Contrairement à la Daytona ou la Nautilus, la Royal Oak assiste rarement à des coups d’éclat lors des ventes aux enchères. Si on en croit l’analyse réalisée de l’évolution du marché de la collection des montres Audemars Piguet par les collectionneurs et investisseurs, il y a finalement peu de spéculation. A part pour des modèles très récents, introuvables en boutique et où les listes d’attente ne cesse de s’allonger, pour les Royal Oak, le compteur ne s’affole pas vraiment. Cependant, il ne cesse de grimper, avec une progression régulière sur l’ensemble des modèles, s’élevant à 30% en moyenne par an, depuis maintenant 10 ans. On assiste à une montée en puissance qui se veut régulière et sans turbulences. Elle s’affirme alors comme un investissement plaisir, stable et porteur.

Les versions avec cadran bleu restent jusqu’à lors les plus convoitées. Mais récemment, nous assistons à l’apparition du vert comme nouvel habillage de cadran, qui influence le marché. Produits en quantité limitée, ces nouveaux modèles sont à surveiller de très près car ils seront sans doute bientôt les références très recherchées de demain.
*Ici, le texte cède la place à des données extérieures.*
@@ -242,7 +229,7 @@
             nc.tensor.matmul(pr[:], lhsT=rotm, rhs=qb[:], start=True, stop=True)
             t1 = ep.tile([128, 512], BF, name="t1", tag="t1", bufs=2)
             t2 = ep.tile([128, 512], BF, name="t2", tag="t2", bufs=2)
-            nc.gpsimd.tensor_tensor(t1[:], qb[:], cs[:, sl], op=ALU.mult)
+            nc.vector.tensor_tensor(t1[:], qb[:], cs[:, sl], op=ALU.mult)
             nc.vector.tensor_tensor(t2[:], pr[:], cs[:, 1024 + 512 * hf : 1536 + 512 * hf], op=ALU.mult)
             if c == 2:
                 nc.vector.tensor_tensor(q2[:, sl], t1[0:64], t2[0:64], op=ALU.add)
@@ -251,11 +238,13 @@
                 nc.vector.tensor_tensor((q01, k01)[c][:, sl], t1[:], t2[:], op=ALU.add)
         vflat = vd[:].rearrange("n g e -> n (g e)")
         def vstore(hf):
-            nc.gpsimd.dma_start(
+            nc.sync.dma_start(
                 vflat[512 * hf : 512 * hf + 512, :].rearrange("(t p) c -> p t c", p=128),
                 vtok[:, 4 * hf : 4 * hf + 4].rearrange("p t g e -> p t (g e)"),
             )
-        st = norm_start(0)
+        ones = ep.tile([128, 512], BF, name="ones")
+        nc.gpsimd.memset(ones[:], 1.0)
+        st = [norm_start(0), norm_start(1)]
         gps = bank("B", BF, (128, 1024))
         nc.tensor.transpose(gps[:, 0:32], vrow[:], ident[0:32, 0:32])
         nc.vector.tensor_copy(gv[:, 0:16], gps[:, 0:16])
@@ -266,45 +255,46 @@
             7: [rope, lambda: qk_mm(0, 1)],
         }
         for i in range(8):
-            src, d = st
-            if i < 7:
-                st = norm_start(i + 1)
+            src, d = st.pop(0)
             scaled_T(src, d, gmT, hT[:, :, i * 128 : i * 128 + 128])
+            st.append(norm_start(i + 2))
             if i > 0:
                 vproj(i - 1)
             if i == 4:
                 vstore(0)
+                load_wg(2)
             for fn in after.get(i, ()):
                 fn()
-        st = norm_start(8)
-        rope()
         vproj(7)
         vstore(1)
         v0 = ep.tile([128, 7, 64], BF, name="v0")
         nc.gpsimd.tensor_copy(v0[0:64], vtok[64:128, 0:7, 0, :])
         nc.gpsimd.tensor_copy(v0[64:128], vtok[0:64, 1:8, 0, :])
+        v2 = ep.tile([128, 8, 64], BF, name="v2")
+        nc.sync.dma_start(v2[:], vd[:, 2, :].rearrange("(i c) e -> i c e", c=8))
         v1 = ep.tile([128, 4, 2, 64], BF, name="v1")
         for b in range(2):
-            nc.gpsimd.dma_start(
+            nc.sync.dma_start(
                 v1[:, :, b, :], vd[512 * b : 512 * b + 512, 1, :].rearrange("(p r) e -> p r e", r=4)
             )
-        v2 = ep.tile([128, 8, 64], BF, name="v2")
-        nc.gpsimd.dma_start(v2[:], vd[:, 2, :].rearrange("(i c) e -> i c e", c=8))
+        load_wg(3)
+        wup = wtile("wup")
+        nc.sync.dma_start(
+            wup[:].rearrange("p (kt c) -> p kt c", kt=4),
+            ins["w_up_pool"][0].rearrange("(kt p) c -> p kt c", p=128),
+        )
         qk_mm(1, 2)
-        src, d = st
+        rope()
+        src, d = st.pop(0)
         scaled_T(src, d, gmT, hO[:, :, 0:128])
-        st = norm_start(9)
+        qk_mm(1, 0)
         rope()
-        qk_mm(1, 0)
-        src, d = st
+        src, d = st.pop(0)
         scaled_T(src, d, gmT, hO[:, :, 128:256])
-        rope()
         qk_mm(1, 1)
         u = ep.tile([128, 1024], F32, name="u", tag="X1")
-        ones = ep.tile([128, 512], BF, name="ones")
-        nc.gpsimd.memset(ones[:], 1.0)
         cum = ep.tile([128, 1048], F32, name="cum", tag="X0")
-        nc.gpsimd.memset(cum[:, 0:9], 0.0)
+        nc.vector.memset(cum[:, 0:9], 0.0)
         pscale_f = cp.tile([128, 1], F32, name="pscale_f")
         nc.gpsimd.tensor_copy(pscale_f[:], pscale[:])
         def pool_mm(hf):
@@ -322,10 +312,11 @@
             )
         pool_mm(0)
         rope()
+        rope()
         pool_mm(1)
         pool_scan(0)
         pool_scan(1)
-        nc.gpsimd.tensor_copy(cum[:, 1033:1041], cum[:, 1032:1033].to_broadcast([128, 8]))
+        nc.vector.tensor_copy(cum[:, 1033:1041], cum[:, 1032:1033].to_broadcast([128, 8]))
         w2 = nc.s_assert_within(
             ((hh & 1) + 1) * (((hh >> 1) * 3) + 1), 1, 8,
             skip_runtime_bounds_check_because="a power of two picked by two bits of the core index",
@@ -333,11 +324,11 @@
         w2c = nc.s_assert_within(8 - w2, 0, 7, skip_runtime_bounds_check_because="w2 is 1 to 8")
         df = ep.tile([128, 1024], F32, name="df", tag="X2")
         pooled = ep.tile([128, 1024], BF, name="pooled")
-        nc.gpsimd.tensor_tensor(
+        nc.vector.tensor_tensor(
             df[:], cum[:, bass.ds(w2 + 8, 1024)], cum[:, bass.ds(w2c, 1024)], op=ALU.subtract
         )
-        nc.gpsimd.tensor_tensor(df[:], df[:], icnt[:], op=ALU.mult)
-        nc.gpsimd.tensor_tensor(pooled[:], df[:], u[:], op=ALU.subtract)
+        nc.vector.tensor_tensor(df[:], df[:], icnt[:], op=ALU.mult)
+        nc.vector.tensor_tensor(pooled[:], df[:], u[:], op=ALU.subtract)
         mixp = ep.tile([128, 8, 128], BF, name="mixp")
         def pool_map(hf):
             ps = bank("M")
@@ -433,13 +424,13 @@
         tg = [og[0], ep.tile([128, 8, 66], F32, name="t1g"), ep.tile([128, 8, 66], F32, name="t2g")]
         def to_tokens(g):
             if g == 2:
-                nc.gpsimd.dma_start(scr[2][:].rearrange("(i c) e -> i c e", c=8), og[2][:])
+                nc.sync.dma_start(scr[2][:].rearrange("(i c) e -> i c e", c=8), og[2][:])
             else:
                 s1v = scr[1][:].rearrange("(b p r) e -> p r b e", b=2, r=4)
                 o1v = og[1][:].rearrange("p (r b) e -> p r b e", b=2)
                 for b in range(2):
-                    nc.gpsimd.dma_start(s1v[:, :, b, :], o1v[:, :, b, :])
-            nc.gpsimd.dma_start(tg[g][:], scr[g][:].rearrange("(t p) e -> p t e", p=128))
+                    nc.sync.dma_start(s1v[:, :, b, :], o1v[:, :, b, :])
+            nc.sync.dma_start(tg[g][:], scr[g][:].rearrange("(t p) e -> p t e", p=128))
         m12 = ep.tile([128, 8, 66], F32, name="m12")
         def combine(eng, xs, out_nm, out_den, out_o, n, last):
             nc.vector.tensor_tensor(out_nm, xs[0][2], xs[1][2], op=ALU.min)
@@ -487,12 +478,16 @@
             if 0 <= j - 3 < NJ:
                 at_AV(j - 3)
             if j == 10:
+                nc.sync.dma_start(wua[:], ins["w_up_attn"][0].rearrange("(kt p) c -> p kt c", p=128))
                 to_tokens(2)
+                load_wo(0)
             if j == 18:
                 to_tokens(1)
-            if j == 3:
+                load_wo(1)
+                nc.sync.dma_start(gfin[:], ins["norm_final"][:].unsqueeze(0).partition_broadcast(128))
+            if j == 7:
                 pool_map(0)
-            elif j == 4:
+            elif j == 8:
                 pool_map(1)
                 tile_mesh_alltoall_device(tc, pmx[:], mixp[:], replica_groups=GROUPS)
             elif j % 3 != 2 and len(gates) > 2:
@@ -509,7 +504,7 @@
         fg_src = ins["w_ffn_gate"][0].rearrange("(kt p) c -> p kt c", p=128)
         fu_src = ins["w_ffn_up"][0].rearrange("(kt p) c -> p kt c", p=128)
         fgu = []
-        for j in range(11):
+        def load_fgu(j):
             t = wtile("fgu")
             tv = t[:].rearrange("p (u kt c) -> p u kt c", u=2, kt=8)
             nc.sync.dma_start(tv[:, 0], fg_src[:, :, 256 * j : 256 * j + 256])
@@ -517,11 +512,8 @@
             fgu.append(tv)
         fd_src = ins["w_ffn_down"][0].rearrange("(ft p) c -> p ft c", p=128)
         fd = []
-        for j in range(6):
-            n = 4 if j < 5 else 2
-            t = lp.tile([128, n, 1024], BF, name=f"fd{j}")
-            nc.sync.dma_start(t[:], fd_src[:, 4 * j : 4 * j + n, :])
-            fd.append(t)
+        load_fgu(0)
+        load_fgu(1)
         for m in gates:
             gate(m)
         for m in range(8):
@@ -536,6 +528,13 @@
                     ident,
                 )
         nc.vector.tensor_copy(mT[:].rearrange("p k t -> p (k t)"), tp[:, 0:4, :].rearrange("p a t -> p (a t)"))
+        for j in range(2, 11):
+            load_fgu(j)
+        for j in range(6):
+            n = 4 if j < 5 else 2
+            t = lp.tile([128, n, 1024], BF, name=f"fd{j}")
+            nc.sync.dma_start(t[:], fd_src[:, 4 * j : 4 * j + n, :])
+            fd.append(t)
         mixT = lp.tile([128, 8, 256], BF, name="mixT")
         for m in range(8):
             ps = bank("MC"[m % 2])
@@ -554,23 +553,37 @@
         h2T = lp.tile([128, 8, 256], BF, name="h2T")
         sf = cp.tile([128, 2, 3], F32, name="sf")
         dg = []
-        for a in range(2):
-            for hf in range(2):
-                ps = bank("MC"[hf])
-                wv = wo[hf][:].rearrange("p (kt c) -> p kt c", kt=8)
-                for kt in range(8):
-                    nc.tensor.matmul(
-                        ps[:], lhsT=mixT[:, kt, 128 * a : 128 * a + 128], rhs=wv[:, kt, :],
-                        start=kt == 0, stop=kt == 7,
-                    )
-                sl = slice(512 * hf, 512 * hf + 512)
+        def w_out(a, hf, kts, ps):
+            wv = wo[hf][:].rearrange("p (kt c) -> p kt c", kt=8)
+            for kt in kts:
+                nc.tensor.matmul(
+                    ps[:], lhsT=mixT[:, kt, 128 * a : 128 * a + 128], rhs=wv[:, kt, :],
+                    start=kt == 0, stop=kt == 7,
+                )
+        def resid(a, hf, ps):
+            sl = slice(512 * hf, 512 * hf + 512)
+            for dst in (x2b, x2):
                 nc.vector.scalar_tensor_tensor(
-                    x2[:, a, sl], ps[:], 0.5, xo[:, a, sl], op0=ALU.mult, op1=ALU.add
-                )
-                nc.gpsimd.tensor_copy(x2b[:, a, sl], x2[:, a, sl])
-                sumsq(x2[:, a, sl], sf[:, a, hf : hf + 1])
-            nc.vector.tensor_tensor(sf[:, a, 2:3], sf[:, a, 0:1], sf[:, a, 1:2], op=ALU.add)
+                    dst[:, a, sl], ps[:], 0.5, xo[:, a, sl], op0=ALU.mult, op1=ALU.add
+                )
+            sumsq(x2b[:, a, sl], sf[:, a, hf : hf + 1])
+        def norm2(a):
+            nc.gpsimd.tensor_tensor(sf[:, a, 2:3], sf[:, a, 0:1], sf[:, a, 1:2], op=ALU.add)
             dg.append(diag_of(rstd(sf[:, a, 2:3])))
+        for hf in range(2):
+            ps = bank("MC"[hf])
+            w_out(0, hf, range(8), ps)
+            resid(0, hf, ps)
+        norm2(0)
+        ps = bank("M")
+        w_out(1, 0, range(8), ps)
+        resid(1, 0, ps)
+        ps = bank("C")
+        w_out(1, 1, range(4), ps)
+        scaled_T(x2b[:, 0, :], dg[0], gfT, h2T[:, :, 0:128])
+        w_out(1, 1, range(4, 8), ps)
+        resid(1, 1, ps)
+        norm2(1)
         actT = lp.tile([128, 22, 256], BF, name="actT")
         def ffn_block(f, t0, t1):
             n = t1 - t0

A suivre…

 

Avec sa Royal Oak, Audemars Piguet a prouvé que l’industrie horlogère traditionnelle peut être dans l’ère du temps en inspirant à une certaine modernité. Avec sa boîte en acier, sa célèbre lunette octogonale avec ses huit vis hexagonales, son cadran « Tapisserie » et son bracelet intégré, ce garde-temps aura renversé tous les codes en vigueur lors de sa naissance en 1972. Aujourd’hui, 50 ans après, sa place en tant qu’icône moderne reste indétrônable.